Let $\textbf D$ be a square matrix with eigenvalues separated into two or more groups using their magnitude (say the first group of eigenvalues is $\{1,2,\dots,10\}$ and the second group has eigenvalues $\{1010,1021,1051,\dots,10000\}$).
Then consider the eigenvalue relation of transition matrix $\textbf{D}$, $$\textbf{D}\textbf{R}=\textbf{R}\Lambda$$ Partitioning $\Lambda$ gives $$\textbf{D}\textbf{R}=\textbf{R} \begin{bmatrix}\Lambda_{dd}&\textbf{0}_{dm}\\\textbf{0}_{md}&\Lambda_{mm}\end{bmatrix}$$ wheere $\Lambda_{dd}$ has the smallest group and $\Lambda_{mm}$ has the largest group of eigenvalues. Rescale the system using $k$ (a value with magnitude greater than the small group of eigenvalues and less than large group of eigenvalues - say 100 or 1000 in the previous example of eigengroups) as $$\frac{1}{|k|}\textbf{D}\textbf{R}=\frac{1}{|k|}\textbf{R} \begin{bmatrix}\Lambda_{dd}&\textbf{0}_{dm}\\\textbf{0}_{md}&\Lambda_{mm}\end{bmatrix}$$ $$\frac{1}{|k|}\textbf{D}\textbf{R}=\textbf{R} \begin{bmatrix}\frac{\Lambda_{dd}}{|k|}&\textbf{0}_{dm}\\\textbf{0}_{md}&\frac{\Lambda_{mm}}{|k|}\end{bmatrix}$$ Assume that $k$ infinitely large, then $\lim\limits_{|k|\rightarrow \infty}\frac{\Lambda_{dd}}{|k|}=\textbf{0}_{dd}$,
$$ \tilde{\textbf{D}}\textbf{R}=\textbf{R}\begin{bmatrix}\textbf{0}_{dd}&\textbf{0}_{dm}\\\textbf{0}_{md}&\frac{\Lambda_{mm}}{|k|}\end{bmatrix}$$
However, to rescale, I need to know what is the separation between eigenvalues to find a suitable k.
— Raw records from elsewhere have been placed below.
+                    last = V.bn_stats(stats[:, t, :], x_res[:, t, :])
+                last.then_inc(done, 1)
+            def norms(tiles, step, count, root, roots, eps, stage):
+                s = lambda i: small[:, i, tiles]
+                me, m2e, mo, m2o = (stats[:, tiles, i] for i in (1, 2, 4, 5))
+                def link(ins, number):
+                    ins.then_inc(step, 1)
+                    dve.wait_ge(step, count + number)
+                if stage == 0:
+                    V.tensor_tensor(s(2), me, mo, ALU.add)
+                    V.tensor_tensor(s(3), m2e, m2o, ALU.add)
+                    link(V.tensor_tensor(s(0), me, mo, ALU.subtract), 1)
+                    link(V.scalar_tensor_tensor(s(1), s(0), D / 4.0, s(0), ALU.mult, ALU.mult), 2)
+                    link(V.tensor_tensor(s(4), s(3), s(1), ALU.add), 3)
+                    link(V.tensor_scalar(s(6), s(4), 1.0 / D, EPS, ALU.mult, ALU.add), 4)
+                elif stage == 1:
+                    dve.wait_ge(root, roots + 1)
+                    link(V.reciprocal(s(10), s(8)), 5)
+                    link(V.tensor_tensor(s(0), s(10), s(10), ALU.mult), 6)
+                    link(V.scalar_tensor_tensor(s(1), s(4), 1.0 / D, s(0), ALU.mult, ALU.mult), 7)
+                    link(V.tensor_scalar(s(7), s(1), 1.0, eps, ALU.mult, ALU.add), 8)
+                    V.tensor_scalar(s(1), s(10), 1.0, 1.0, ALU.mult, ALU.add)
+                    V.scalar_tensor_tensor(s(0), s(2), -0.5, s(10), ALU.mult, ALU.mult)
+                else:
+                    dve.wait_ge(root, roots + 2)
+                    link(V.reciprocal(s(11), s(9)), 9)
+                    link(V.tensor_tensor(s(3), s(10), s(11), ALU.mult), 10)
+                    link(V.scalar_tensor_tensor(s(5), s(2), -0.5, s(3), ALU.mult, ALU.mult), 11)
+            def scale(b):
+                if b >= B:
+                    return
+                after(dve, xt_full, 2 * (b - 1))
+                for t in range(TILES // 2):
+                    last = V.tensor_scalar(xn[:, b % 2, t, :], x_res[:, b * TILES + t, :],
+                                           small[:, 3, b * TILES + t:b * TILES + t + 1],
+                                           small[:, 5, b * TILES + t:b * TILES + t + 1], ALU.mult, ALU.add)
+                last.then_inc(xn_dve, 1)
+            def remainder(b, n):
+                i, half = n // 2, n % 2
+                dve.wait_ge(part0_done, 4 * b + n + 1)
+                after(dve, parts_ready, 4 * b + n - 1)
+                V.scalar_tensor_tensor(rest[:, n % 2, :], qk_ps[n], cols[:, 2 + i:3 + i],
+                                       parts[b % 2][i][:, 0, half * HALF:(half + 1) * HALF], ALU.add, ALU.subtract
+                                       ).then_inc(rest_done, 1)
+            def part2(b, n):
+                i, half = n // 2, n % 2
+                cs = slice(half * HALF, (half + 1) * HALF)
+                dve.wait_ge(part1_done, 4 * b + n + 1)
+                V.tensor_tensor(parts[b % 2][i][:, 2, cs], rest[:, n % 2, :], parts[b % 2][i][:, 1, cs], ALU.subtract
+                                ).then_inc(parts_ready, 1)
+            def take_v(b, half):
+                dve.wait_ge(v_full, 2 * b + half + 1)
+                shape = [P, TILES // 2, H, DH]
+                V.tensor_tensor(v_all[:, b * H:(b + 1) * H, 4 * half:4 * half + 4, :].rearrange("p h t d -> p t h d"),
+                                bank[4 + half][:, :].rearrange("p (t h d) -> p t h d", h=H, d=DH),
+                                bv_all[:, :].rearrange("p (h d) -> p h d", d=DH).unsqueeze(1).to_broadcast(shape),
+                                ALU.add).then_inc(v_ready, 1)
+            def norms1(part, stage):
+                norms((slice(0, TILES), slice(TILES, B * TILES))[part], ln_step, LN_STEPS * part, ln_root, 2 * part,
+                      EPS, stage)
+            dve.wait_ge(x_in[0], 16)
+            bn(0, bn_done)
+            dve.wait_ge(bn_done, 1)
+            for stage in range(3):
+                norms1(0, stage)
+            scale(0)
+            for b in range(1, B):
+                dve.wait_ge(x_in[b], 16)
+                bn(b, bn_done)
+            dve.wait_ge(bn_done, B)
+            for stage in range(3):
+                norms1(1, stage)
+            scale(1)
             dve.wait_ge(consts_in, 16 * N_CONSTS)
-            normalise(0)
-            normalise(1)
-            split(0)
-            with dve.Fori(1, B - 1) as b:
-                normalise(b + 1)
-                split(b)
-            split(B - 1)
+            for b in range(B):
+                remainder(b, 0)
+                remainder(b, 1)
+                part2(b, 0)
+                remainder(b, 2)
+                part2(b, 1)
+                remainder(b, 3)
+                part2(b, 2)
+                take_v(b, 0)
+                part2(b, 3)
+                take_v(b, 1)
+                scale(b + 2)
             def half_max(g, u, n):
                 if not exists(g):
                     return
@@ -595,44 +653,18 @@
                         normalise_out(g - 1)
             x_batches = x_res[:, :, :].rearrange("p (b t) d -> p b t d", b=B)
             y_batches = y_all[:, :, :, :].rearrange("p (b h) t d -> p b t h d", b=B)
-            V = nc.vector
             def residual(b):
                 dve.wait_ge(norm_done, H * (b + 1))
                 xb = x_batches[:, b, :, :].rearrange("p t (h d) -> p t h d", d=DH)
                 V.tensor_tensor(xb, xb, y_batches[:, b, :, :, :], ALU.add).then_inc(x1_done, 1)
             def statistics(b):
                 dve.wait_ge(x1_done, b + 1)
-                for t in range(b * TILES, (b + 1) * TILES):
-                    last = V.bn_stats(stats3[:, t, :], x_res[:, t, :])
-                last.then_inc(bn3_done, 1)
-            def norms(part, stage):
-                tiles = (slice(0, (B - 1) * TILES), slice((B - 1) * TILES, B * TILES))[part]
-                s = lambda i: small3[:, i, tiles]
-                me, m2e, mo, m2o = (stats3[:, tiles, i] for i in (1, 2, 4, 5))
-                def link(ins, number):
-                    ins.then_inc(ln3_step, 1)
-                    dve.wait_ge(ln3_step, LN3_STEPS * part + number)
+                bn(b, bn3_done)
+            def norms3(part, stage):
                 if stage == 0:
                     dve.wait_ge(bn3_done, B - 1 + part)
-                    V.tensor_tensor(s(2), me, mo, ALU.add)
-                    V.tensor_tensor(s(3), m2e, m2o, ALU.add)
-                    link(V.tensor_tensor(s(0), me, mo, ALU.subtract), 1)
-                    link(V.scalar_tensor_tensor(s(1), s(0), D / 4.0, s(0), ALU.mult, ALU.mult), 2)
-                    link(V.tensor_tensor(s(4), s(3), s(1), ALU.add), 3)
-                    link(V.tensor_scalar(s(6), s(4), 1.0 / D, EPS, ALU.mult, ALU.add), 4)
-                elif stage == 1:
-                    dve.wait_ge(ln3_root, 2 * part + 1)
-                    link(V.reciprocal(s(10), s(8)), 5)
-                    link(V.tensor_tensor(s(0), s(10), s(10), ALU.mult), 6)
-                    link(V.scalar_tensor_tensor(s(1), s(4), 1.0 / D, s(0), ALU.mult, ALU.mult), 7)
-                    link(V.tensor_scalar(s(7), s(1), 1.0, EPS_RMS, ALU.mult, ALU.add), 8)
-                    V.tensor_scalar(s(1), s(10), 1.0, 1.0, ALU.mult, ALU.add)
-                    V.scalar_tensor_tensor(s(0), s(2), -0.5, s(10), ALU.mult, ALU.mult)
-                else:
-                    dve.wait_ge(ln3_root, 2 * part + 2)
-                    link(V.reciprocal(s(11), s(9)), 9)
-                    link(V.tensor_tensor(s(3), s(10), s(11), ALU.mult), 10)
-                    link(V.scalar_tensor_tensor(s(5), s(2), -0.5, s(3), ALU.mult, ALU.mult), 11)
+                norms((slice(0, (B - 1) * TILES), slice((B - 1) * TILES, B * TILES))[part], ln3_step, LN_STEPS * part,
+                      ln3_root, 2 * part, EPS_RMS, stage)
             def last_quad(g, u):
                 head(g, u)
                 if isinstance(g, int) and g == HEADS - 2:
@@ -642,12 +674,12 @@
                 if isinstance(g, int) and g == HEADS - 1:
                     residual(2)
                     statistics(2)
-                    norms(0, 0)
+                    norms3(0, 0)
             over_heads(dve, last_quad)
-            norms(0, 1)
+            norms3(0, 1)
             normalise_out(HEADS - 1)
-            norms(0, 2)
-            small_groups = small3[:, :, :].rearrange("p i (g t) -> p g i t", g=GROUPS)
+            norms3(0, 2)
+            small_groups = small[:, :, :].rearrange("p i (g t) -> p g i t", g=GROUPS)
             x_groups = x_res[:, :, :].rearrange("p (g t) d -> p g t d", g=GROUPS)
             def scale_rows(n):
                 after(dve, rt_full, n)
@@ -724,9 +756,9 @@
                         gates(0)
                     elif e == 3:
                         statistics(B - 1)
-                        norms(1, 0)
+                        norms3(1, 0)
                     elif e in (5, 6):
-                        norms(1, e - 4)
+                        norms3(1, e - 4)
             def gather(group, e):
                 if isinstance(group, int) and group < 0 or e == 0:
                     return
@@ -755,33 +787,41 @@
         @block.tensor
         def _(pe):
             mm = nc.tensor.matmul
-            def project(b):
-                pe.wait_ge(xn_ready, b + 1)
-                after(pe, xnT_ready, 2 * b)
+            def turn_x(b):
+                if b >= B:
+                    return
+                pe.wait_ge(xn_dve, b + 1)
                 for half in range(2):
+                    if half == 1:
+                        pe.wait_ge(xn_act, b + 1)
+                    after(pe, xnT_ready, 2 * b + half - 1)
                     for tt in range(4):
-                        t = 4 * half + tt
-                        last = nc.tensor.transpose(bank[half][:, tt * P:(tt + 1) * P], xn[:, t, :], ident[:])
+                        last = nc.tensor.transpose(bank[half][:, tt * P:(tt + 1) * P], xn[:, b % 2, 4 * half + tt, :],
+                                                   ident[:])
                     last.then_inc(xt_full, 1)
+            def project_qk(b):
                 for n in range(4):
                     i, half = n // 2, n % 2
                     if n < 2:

This is hard in large dimensional matrices due to the need of computing a large number of eigenvalues. Then instead of checking the gap in eigenvalues, How can confirm that rescaling using the gap in elements of D will rescale the eigenvalues to zero.
A worked out example is given below
In the first figure, elements of D is sorted by their magnitude and second figure shows the eigenvalues. If I rescale D using $10^4$ (A value in the second gap in the element spectrum. first gap is not useful in the case), I will get the first group of eigenvalues rescaled to zero. Then by $10^6$, I may (sometimes there will be the same number of zero eigenvalues by stepping up) rescale the second group to zero and so on.
How can I confirm this is true in general or for some specific cases under some conditions?.
A small observation about infinity.
What is infinity? When we say a value $x$ is infinite, what are we meant by that?.
To my knowledge: if $x$ is defined as $\infty$, then $1/x=0$. But we know for any large number, no $x$ will satisfy this condition. There will be a decimal value at some point in $1/x$. The question is, are we considering this decimal point or not. If we are truncating it, then we can say $x=\infty$ which is an approximation.
If someone says, 100 is infinite for him, then $1/100=0.01$ is a zero for him. By using this fact I trucated the matrix D by removing the decimal point which satisfies the limit condition on $k$.